Instructions for the task: Find and copy every line in the records that includes the string "cols".

(Stored dataset items)
━━━━━━━━━━━━━━━━

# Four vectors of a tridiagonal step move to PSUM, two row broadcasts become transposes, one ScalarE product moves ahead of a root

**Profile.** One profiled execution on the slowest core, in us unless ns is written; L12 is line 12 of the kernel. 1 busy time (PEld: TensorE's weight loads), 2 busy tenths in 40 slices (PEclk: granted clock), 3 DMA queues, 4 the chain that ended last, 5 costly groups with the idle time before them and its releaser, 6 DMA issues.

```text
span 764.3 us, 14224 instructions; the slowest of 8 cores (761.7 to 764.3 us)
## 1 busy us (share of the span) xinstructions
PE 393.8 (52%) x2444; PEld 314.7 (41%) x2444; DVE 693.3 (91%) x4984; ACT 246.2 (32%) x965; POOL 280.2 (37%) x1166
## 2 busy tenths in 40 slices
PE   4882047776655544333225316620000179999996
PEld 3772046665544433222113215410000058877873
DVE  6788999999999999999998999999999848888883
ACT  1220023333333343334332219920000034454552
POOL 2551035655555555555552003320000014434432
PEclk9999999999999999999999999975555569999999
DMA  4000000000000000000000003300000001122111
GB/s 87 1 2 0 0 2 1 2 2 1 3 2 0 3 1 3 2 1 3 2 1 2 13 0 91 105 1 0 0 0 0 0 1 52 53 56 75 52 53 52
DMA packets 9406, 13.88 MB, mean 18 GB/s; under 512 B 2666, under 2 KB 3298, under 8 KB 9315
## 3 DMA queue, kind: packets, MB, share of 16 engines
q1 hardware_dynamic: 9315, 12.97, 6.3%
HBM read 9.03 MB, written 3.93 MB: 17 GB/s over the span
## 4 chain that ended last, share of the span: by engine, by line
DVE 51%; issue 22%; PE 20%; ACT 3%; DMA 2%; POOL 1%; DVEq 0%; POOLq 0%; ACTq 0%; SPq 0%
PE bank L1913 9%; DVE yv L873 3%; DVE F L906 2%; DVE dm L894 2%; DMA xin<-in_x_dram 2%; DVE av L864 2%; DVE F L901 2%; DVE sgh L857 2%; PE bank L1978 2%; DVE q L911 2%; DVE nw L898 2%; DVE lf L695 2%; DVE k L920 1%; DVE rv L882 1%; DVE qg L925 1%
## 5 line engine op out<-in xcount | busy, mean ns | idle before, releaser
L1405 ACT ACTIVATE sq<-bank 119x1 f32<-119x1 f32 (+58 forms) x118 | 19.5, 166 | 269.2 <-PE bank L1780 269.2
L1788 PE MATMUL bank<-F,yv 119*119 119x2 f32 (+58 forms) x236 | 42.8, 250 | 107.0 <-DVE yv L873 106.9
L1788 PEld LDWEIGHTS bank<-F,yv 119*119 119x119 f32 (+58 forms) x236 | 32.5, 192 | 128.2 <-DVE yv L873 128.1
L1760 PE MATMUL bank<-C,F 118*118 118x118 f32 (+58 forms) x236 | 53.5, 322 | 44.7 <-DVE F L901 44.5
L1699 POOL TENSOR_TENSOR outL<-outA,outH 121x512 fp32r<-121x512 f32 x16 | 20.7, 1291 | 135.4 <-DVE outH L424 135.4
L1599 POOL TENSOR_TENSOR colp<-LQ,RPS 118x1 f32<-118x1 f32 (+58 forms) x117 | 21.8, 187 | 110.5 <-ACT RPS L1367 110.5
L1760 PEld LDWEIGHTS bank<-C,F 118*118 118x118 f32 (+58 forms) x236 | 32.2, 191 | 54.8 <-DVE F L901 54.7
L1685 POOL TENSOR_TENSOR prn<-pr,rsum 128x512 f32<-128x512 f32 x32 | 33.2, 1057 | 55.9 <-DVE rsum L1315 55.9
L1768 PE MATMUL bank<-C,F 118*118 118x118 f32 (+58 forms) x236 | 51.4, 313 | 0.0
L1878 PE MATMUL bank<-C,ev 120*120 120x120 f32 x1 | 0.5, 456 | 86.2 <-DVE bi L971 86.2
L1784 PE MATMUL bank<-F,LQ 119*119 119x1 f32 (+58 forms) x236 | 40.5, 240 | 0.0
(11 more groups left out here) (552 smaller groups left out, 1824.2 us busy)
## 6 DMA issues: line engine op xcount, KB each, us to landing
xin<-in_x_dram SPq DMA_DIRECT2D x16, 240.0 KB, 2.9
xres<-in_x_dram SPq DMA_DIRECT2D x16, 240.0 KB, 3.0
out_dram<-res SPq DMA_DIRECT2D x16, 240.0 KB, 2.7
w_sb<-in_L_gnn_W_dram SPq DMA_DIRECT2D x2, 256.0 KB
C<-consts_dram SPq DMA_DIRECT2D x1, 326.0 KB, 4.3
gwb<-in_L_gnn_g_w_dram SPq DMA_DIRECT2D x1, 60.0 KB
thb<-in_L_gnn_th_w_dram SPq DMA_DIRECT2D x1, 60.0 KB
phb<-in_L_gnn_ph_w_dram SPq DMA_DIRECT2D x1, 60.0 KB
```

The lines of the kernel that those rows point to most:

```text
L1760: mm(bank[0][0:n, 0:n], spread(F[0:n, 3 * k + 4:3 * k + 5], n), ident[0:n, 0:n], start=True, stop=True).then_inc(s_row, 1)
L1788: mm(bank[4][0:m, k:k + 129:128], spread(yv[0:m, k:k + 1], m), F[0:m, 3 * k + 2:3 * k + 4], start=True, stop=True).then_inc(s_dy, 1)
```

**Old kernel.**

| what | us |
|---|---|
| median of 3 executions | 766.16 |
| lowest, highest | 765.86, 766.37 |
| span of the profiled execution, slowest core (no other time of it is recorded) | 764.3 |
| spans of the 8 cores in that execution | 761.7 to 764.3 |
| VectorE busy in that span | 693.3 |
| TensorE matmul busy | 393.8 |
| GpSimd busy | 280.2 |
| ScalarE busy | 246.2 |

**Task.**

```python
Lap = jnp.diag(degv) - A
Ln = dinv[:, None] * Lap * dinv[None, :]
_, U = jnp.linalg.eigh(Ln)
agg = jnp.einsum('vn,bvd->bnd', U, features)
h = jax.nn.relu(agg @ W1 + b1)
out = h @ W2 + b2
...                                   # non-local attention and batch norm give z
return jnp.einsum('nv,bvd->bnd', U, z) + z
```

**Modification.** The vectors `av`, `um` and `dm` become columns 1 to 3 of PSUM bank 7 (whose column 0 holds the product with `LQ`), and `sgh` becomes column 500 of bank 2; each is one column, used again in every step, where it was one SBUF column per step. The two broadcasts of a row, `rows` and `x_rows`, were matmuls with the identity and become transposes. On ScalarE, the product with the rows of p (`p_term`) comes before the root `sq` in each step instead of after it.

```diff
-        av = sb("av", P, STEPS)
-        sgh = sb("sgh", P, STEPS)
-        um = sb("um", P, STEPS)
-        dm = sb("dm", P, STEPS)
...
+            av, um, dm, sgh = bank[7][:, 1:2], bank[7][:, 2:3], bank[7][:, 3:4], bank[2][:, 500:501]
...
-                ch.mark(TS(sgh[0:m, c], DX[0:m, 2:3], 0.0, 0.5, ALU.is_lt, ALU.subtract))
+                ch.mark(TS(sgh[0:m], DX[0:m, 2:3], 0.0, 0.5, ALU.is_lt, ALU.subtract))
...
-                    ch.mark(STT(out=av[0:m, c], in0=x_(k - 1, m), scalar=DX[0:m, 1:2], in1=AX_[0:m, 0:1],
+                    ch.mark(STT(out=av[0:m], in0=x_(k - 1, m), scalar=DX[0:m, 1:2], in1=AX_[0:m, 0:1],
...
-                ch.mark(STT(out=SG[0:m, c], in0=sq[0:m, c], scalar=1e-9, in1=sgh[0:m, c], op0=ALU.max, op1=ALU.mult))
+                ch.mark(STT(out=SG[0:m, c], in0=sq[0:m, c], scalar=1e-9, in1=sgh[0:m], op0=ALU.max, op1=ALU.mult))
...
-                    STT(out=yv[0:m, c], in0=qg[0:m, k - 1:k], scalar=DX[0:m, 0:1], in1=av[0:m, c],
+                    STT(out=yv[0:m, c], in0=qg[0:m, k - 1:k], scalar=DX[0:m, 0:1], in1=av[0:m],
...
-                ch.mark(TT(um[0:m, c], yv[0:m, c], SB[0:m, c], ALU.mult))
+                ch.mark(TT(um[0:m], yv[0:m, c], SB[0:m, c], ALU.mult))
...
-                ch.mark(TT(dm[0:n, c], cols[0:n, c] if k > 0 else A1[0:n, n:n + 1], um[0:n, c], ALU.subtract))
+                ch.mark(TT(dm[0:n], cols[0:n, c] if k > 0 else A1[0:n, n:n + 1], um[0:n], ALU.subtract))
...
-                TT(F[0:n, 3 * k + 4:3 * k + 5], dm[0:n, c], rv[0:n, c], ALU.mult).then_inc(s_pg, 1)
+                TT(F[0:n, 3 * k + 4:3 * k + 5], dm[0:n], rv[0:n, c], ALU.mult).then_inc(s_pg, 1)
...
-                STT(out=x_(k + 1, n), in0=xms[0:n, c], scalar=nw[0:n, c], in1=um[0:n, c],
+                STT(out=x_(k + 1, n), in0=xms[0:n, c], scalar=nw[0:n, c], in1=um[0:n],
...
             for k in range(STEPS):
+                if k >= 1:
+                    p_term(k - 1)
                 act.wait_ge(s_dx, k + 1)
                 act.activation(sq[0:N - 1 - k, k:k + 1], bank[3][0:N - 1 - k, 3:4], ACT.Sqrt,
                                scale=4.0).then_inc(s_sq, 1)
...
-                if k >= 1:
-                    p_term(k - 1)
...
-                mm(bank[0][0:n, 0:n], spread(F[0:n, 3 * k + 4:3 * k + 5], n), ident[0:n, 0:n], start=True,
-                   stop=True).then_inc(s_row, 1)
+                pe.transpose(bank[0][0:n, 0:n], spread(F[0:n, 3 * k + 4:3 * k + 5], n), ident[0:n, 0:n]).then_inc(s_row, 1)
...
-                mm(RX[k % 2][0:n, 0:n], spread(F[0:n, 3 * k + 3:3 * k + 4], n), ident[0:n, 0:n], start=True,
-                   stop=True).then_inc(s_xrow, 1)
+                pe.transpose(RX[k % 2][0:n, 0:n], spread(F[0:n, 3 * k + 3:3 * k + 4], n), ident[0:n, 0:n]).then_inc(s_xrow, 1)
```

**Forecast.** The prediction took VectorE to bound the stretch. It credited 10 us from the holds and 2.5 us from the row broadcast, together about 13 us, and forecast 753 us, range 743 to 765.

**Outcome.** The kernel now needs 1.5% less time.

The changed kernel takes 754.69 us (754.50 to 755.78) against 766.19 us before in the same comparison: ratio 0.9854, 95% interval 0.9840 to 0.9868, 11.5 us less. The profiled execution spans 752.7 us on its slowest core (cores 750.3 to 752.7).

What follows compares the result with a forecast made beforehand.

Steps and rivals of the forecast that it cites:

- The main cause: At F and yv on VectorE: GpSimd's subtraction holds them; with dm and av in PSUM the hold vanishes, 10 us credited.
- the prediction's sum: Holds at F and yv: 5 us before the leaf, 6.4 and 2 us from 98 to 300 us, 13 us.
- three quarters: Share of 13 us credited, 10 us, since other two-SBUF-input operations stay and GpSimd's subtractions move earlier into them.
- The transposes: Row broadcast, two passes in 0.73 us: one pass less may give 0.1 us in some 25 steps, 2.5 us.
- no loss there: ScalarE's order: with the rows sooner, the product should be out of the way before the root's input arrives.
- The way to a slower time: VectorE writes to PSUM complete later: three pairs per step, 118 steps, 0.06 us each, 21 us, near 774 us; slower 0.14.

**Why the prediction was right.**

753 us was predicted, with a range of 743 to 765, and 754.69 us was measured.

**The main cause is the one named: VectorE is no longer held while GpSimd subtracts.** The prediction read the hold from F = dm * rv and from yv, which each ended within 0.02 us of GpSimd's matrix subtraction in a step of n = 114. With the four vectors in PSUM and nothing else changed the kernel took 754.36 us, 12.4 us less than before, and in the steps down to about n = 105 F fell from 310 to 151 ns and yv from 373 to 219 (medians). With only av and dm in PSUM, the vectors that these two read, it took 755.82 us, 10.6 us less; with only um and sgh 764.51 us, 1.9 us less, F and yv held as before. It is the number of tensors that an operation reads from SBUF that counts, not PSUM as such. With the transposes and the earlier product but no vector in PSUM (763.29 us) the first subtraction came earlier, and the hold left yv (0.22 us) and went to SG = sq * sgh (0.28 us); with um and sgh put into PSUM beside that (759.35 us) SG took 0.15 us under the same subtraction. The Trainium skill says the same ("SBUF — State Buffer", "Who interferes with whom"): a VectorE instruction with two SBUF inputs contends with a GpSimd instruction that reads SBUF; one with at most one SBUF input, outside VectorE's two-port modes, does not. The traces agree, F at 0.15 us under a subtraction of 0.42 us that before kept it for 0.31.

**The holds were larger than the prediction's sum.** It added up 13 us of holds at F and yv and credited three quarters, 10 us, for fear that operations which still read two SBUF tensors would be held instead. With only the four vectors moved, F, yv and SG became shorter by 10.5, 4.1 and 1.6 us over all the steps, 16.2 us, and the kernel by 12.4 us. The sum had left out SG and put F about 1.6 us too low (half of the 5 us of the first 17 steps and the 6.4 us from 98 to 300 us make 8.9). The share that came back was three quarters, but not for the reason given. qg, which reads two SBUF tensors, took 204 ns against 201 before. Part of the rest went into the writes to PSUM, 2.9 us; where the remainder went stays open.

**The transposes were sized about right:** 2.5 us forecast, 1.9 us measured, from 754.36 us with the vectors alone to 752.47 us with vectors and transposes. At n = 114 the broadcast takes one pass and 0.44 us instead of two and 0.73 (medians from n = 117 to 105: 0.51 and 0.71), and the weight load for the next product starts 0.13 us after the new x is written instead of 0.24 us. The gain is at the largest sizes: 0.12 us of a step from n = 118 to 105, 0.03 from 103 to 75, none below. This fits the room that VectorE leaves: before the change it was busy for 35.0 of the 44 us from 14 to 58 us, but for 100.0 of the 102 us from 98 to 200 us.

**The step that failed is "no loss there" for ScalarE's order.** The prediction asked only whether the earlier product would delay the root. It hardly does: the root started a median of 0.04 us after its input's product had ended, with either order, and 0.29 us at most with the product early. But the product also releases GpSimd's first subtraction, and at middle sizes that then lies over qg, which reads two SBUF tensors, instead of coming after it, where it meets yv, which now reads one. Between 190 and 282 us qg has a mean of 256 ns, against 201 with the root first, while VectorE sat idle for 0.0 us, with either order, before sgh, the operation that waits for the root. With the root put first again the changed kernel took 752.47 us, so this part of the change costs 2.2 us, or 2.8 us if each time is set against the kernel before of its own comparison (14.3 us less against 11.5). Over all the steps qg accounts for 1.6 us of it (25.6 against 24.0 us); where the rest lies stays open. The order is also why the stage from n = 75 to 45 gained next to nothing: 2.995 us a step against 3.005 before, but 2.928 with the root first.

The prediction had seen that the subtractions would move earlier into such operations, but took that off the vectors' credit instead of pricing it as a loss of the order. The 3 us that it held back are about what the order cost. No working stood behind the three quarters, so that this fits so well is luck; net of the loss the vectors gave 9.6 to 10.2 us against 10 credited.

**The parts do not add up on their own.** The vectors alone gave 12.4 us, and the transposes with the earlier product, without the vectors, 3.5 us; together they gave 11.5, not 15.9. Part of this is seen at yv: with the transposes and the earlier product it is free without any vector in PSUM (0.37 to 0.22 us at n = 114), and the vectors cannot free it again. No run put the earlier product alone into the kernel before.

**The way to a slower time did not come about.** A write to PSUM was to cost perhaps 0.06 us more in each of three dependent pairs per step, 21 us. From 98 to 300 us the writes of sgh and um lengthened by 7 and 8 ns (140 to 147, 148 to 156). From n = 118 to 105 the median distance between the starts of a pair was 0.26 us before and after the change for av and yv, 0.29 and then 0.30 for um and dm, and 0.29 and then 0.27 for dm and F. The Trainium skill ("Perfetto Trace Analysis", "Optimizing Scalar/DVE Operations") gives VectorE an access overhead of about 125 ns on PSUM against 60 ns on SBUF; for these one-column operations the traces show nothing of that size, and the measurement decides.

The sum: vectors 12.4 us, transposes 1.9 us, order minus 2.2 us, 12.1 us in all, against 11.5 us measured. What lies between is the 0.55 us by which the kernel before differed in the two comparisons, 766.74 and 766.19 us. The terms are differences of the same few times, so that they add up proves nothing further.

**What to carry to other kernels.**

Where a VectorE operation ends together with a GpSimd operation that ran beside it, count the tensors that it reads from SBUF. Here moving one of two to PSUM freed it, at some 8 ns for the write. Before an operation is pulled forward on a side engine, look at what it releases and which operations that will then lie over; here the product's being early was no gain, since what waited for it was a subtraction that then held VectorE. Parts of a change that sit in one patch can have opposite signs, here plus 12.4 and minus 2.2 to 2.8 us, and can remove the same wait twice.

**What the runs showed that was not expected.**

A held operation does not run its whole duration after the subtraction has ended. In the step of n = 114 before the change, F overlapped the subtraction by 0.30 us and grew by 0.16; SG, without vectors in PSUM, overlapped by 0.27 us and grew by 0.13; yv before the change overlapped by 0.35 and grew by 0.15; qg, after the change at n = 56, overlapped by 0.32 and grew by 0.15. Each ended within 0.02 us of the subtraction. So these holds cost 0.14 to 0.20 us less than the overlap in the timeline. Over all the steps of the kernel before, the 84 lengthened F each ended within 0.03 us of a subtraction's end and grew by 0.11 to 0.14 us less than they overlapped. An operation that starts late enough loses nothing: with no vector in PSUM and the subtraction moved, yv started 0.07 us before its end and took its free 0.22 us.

━━━━━━━━━━━━━━━━

Reply to the task:
-                ch.mark(TT(dm[0:n, c], cols[0:n, c] if k > 0 else A1[0:n, n:n + 1], um[0:n, c], ALU.subtract))
+                ch.mark(TT(dm[0:n], cols[0:n, c] if k > 0 else A1[0:n, n:n + 1], um[0:n], ALU.subtract))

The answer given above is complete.